> [PROBLEM TO SOLVE]:
Look through the data that follows and copy each line with the string "pair".
Top of MATERIAL SUPPLIED
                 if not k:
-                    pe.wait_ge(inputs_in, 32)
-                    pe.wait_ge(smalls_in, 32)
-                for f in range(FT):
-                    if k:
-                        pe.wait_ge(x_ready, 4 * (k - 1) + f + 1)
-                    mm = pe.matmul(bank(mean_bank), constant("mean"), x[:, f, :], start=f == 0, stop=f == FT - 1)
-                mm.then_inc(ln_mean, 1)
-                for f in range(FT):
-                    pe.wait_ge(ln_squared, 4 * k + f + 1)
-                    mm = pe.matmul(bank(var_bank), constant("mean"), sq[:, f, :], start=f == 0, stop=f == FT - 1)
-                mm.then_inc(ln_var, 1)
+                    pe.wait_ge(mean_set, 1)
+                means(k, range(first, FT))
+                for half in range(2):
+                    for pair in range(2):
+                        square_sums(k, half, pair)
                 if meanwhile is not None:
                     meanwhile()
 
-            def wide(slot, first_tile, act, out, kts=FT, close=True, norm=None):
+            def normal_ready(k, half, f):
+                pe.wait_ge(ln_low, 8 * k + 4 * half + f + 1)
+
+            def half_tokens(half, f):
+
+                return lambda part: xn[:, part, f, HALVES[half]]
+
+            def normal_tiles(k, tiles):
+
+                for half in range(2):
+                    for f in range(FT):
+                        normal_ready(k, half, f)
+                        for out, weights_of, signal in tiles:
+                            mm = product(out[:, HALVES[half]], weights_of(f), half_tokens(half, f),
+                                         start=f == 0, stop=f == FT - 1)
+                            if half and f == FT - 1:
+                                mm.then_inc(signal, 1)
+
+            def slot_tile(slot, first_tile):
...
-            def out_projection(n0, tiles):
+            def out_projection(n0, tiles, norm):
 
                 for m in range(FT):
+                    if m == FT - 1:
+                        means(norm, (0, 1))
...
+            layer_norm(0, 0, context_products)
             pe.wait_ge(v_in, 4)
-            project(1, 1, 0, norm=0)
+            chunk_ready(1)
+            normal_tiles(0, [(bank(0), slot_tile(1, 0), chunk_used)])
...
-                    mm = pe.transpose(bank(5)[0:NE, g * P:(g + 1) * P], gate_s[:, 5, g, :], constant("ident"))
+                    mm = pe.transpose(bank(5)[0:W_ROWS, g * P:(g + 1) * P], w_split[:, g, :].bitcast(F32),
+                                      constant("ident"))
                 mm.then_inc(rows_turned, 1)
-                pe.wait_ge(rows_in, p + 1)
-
Bottom of MATERIAL SUPPLIED
Top of MATERIAL SUPPLIED
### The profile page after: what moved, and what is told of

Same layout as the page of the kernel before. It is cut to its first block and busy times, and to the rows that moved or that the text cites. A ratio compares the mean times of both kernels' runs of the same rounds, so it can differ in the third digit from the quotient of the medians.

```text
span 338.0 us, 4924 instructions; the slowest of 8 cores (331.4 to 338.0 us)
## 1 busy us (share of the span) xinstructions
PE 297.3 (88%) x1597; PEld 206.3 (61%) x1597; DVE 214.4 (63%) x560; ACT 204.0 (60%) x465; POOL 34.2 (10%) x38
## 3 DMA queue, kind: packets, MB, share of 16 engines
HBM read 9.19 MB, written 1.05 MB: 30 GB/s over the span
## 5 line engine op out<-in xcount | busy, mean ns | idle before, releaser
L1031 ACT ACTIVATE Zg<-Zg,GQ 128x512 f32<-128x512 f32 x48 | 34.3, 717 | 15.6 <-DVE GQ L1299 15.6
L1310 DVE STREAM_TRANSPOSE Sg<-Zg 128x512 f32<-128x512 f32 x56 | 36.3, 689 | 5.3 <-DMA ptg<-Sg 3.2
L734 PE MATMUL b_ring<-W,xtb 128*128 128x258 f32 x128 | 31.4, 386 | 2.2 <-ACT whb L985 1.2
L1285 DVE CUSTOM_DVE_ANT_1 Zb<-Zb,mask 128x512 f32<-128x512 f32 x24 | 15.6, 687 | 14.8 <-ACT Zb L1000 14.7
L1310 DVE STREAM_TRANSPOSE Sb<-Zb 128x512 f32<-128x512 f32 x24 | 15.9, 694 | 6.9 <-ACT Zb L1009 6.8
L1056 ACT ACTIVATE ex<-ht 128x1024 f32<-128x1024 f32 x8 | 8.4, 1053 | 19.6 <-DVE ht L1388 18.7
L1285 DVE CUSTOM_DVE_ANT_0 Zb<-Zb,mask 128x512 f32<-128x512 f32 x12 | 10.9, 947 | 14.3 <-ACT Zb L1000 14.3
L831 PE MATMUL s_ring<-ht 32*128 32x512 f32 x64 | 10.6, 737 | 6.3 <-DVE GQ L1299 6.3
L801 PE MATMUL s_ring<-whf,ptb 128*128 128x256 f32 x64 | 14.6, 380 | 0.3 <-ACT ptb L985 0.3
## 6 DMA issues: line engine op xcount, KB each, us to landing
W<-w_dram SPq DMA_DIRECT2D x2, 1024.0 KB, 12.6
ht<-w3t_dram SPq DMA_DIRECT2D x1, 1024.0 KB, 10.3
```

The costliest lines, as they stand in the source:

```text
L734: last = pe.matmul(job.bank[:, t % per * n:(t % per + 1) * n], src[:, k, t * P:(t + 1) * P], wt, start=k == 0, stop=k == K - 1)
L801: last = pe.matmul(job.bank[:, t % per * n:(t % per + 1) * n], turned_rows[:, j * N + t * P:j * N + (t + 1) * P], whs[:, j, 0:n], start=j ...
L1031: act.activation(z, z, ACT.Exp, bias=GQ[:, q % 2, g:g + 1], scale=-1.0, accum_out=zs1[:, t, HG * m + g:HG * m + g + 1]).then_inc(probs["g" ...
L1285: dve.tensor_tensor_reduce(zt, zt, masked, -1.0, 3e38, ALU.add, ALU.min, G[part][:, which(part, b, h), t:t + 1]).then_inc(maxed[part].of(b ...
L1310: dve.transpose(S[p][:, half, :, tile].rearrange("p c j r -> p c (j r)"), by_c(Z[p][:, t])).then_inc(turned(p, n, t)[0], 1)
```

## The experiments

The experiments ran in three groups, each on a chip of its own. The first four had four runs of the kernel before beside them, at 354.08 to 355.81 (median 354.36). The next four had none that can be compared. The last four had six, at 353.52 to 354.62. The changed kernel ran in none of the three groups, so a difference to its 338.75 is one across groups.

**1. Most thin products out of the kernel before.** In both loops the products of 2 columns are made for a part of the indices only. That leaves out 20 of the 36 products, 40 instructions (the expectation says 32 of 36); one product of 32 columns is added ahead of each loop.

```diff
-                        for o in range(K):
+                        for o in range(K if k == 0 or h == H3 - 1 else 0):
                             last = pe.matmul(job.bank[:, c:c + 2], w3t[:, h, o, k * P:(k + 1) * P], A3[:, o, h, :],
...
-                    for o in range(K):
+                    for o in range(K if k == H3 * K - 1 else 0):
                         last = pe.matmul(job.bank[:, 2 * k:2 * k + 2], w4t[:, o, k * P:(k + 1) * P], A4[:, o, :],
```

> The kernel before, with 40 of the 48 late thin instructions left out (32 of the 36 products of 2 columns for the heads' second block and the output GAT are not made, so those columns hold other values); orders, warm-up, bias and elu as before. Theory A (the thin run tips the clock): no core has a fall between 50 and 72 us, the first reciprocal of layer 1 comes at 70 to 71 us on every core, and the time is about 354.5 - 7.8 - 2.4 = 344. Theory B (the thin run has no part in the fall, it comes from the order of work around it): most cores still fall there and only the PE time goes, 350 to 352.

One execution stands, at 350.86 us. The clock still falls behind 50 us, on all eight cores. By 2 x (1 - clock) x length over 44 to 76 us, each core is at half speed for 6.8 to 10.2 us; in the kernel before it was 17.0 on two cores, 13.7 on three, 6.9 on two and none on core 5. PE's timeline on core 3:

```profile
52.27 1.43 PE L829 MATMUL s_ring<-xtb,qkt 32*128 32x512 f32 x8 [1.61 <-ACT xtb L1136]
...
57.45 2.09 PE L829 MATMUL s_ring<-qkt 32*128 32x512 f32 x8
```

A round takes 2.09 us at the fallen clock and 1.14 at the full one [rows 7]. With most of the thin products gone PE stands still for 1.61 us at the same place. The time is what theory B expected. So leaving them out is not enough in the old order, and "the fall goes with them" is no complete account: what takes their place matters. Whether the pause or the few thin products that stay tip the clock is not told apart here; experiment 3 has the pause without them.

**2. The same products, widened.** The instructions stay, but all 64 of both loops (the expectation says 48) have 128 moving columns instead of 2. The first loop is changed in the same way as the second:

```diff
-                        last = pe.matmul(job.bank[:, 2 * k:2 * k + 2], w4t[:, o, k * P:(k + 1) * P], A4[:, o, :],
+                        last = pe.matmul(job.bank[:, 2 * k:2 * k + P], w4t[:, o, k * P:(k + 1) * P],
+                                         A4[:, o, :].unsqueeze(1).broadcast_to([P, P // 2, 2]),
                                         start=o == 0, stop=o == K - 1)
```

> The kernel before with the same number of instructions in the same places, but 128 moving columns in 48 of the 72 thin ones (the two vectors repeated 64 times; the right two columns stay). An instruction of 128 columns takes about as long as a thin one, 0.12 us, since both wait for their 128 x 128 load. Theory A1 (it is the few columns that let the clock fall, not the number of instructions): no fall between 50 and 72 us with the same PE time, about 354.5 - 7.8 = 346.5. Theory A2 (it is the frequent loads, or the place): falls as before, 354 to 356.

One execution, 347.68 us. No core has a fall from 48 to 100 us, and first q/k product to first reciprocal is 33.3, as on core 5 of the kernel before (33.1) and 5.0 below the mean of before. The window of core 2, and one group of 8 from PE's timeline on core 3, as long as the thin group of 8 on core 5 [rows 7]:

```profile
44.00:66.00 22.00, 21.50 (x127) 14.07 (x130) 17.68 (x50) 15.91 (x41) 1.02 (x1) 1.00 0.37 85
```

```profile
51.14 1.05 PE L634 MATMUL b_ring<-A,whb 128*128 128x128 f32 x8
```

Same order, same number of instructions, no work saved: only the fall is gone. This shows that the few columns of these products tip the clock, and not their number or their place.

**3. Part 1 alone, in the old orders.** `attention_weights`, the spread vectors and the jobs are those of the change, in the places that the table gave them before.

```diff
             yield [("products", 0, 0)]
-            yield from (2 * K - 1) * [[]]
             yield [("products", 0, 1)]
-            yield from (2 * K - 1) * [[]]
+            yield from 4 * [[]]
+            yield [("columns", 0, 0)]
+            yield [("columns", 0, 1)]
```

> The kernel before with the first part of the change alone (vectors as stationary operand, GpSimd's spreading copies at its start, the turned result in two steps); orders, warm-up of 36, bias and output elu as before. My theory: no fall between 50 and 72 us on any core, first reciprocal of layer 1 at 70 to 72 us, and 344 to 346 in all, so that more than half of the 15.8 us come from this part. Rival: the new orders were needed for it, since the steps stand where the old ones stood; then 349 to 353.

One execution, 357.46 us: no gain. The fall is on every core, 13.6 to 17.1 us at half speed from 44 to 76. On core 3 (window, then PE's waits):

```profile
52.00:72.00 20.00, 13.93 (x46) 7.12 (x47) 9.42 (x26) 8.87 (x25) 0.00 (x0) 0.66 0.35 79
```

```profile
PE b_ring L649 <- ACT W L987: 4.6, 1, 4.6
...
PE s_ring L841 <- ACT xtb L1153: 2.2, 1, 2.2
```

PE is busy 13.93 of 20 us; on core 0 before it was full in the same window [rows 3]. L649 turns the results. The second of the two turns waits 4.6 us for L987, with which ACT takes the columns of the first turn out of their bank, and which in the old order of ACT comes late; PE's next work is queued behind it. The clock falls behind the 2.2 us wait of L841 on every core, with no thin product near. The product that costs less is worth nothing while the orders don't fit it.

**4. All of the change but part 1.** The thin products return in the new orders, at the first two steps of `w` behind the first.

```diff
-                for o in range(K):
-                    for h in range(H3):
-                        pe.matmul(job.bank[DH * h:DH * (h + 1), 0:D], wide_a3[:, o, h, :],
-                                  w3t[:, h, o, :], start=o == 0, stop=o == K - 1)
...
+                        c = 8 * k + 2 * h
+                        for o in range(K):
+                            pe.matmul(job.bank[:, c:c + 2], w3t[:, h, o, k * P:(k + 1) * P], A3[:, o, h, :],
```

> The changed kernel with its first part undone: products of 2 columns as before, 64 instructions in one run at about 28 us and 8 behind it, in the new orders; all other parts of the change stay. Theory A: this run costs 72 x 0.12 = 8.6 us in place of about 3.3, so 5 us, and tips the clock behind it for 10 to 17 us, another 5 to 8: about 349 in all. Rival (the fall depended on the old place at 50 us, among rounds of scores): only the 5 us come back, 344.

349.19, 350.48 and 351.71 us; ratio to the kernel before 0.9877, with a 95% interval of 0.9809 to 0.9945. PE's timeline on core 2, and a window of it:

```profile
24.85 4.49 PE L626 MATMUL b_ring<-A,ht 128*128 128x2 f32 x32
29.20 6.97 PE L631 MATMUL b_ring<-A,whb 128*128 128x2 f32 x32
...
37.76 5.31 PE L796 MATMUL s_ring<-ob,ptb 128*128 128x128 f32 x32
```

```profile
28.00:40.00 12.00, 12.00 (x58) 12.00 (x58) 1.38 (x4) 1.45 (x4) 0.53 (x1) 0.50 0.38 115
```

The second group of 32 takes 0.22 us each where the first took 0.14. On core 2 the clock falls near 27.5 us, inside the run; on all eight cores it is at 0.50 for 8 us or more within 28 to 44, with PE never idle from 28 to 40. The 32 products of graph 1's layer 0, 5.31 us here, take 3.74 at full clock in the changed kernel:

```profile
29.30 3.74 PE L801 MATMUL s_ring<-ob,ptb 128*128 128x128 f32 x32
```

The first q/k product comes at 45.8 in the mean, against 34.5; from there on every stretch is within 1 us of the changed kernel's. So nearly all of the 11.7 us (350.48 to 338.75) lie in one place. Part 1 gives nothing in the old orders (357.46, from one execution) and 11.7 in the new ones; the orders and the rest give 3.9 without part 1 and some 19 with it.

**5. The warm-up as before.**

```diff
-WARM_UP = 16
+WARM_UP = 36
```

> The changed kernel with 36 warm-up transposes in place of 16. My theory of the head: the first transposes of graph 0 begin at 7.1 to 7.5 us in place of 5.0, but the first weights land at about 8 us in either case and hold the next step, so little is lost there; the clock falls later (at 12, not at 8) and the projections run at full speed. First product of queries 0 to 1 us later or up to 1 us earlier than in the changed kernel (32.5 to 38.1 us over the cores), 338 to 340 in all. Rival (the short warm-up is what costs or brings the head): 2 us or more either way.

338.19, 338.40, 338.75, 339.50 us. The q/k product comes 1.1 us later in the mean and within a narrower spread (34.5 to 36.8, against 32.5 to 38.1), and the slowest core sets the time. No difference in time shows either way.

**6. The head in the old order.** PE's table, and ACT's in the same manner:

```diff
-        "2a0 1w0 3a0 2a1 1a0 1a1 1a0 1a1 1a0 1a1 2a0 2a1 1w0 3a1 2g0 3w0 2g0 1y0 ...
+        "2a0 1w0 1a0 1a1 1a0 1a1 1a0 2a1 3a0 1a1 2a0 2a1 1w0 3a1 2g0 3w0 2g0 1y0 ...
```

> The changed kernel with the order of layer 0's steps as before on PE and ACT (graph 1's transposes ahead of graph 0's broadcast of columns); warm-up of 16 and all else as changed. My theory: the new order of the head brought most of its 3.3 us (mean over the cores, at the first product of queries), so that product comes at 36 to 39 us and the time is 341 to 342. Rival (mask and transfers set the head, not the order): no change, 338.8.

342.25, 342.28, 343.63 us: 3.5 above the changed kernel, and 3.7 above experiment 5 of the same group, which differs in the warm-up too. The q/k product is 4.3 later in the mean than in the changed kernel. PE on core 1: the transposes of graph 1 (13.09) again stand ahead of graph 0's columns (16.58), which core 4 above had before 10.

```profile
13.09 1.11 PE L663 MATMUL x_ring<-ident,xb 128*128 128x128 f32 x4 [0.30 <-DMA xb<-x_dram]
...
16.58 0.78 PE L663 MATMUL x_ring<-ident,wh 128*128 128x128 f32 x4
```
Bottom of MATERIAL SUPPLIED
> [EXERCISE OUTPUT]:
+                    for pair in range(2):
+                        square_sums(k, half, pair)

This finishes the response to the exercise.